Семья, ее смысл, ее место в обществе и мире, ее суверенитет в отношении себя, своих детей — это то, что жестко разделяет либертарианцев-реформаторов с защитниками Традиции. Традиции в самом базовом ее смысле — сбережения человека и человечества в его традиционном понимании. Против понимания модернистского, либертарианского и нетрадиционного во всех смыслах, для которого традиционная семья — это техническое препятствие к насаждению универсальных либеральных ценностей и выкорчевыванию атавизмов исторической преемственности. Традиционная семья — препятствие к проникновению в мозг ребенка и клишированию его по правильным сертифицированным либерастическим канонам. Тут — мировоззренческий разрыв. Если абстрагироваться от этого разрыва, техническая дискуссия по деталям законодательства здесь, безусловно, возможна. Это все равно как палач и жертва конструктивно обсуждали бы программу церемонии и детали костюмов.

Демонтаж традиционного нормального человеческого социума начался с церкви, ее либо вытеснения, либо выхолащивания до степени современного супермодернизированного неокатоликопротестантизма. Выхолащивание исторического государства, суверенитета, иерархии, власти. Эта замечательная либеральная пошлость о государстве как о «ночном стороже», нанятом нами обслуживающем персонале — идеальный способ вскрытия суверенитета, обессмысливания его защиты, любых жертв ради нее, то есть национальной обороны как таковой. Последним рубежом даже для тех, для кого уже десакрализованы церковь, государство, национальная история и ответственность перед исторической памятью, таким последним рубежом становится семья. Семью как-то очень жалко. В нашей норме это все-таки некое интимное пространство, куда не принято пускать посторонних без каких-то уже совершенно вопиющих самоочевидных причин. Для которых, кстати, вполне достаточно действующего законодательства. Семья в нормальном человеческом обществе — это основа, семья всегда права, пока она семья. В нормальном обществе ситуация, когда дети апеллируют через головы родителей к неким специально уполномоченным инстанциям, ненормальна. И у нас так и не будет. И любому, кто понимает, как устроено нормальное общество, и не стремится его разрушить, это понятно. И тем более это понятно Путину — президенту большинства.

Чтобы разрушить традиционный социум и создать новый, более прогрессивный, нужно отменить, убить понятие нормы, связанное с Традицией. Именно поэтому такое глобальное циклопическое значение приобрела идея защиты прав, а по сути привилегий, сексуальных меньшинств. Дело тут совсем не в страданиях отдельных нетрадиционно ориентированных граждан и их массовых скоплений. Дело в том, что это отличный мощнейший инструмент уничтожения нормы как таковой, как понятия. Общество в принципе становится анормальным, и после этого с ним можно делать уже все что угодно.

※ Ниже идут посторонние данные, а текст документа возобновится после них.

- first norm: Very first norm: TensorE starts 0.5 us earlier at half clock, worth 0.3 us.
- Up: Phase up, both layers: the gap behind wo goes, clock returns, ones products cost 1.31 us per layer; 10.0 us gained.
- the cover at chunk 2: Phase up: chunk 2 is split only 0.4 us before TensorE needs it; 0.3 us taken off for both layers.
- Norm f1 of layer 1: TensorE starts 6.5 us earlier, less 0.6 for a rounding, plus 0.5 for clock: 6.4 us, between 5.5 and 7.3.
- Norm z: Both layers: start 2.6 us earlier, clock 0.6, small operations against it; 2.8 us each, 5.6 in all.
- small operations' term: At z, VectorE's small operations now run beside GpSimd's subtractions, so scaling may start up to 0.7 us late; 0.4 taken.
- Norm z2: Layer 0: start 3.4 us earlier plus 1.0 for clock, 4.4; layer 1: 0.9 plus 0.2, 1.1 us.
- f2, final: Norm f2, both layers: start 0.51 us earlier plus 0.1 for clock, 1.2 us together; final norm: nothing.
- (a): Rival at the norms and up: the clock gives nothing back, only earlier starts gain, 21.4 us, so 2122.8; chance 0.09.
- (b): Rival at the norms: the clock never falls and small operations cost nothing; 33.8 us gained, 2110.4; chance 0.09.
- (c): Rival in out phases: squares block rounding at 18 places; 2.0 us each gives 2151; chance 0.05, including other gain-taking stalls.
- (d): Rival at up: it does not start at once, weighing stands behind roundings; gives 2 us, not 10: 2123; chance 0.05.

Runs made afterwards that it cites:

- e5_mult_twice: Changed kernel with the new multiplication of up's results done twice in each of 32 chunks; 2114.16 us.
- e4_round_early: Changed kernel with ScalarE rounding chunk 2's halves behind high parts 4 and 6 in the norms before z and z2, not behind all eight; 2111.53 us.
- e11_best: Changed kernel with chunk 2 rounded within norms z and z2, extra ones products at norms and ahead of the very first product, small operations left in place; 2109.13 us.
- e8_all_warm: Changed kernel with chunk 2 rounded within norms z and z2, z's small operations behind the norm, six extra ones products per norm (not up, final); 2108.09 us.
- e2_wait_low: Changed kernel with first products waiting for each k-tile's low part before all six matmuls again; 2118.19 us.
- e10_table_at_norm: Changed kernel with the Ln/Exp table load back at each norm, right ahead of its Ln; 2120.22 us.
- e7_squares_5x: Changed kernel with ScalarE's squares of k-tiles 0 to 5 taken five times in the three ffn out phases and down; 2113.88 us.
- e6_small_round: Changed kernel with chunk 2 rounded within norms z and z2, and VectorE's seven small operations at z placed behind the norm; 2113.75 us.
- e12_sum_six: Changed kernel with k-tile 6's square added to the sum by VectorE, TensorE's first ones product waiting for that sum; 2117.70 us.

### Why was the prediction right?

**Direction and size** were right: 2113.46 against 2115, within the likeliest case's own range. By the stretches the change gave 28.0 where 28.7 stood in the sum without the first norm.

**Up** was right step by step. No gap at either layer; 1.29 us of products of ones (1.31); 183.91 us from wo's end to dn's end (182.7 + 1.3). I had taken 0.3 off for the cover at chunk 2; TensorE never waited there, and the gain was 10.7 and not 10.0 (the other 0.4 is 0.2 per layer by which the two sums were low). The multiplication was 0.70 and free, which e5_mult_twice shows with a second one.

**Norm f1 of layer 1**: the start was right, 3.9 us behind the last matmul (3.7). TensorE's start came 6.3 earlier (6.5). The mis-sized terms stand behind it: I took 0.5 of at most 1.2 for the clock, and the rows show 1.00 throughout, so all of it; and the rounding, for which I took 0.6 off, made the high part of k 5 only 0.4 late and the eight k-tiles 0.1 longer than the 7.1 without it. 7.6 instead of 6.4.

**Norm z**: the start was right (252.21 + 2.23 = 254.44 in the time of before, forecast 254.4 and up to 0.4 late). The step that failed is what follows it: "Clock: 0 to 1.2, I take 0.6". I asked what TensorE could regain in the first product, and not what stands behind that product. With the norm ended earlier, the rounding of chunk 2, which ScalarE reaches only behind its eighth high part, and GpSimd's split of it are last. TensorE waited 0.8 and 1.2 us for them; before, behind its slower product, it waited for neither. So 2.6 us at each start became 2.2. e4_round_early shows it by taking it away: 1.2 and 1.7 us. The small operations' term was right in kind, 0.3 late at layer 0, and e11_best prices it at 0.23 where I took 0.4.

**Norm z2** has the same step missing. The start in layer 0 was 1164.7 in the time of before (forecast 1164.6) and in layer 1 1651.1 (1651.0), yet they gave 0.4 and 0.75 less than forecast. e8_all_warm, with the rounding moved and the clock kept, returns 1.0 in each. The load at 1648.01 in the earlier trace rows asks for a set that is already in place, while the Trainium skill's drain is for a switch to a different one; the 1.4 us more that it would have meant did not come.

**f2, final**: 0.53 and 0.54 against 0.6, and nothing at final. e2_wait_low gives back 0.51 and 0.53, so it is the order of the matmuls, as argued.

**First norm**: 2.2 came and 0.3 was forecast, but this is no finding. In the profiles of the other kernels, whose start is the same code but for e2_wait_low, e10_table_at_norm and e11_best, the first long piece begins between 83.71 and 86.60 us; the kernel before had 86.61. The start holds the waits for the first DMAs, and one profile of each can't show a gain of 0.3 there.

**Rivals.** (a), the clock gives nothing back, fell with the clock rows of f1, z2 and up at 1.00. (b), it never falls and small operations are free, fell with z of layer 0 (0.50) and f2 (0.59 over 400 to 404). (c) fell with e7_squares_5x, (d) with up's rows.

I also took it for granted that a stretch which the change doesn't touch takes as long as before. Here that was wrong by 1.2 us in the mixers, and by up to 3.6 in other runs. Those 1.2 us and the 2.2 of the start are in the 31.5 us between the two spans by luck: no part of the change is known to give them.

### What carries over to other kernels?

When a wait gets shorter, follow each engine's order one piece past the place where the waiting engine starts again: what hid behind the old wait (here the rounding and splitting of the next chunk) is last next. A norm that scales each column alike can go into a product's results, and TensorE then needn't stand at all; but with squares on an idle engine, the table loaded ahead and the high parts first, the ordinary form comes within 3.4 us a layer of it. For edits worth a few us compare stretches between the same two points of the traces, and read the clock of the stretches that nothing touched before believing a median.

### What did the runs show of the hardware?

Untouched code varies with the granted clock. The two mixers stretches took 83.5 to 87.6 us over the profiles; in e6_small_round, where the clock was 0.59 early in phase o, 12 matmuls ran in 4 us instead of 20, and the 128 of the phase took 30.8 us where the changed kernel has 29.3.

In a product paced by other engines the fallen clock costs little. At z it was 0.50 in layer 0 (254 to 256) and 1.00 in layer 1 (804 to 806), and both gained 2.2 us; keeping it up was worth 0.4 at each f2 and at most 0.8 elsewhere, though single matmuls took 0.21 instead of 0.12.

Получается, что ни политика, ни экономика, ни идеология, ни социально-бытовые эксперименты над населением не создали той энергетики сопротивления, которую породило довольно-таки тихое навязывание чуждой нашей традиции ювенальной системы. Сработал родительский, человеческий инстинкт, существование которого опровергают либерастические догмы ювенальщиков. Этот инстинкт — основа для мировоззренческого консенсуса, от которого можно двигаться вспять, восстанавливая, ресакрализуя власть, государство и церковь. Вначале большевики как первые сверхмодернисты были первыми прародителями современной ювенальной системы, разрушая традиционную семью и превращая детей в некий внутрисемейный «комбед» классических павликов морозовых. Что, кстати, хорошо передает раннебольшевистская наглядная агитация. Так что у нынешних ювенальщиков в России есть вполне достойные предшественники.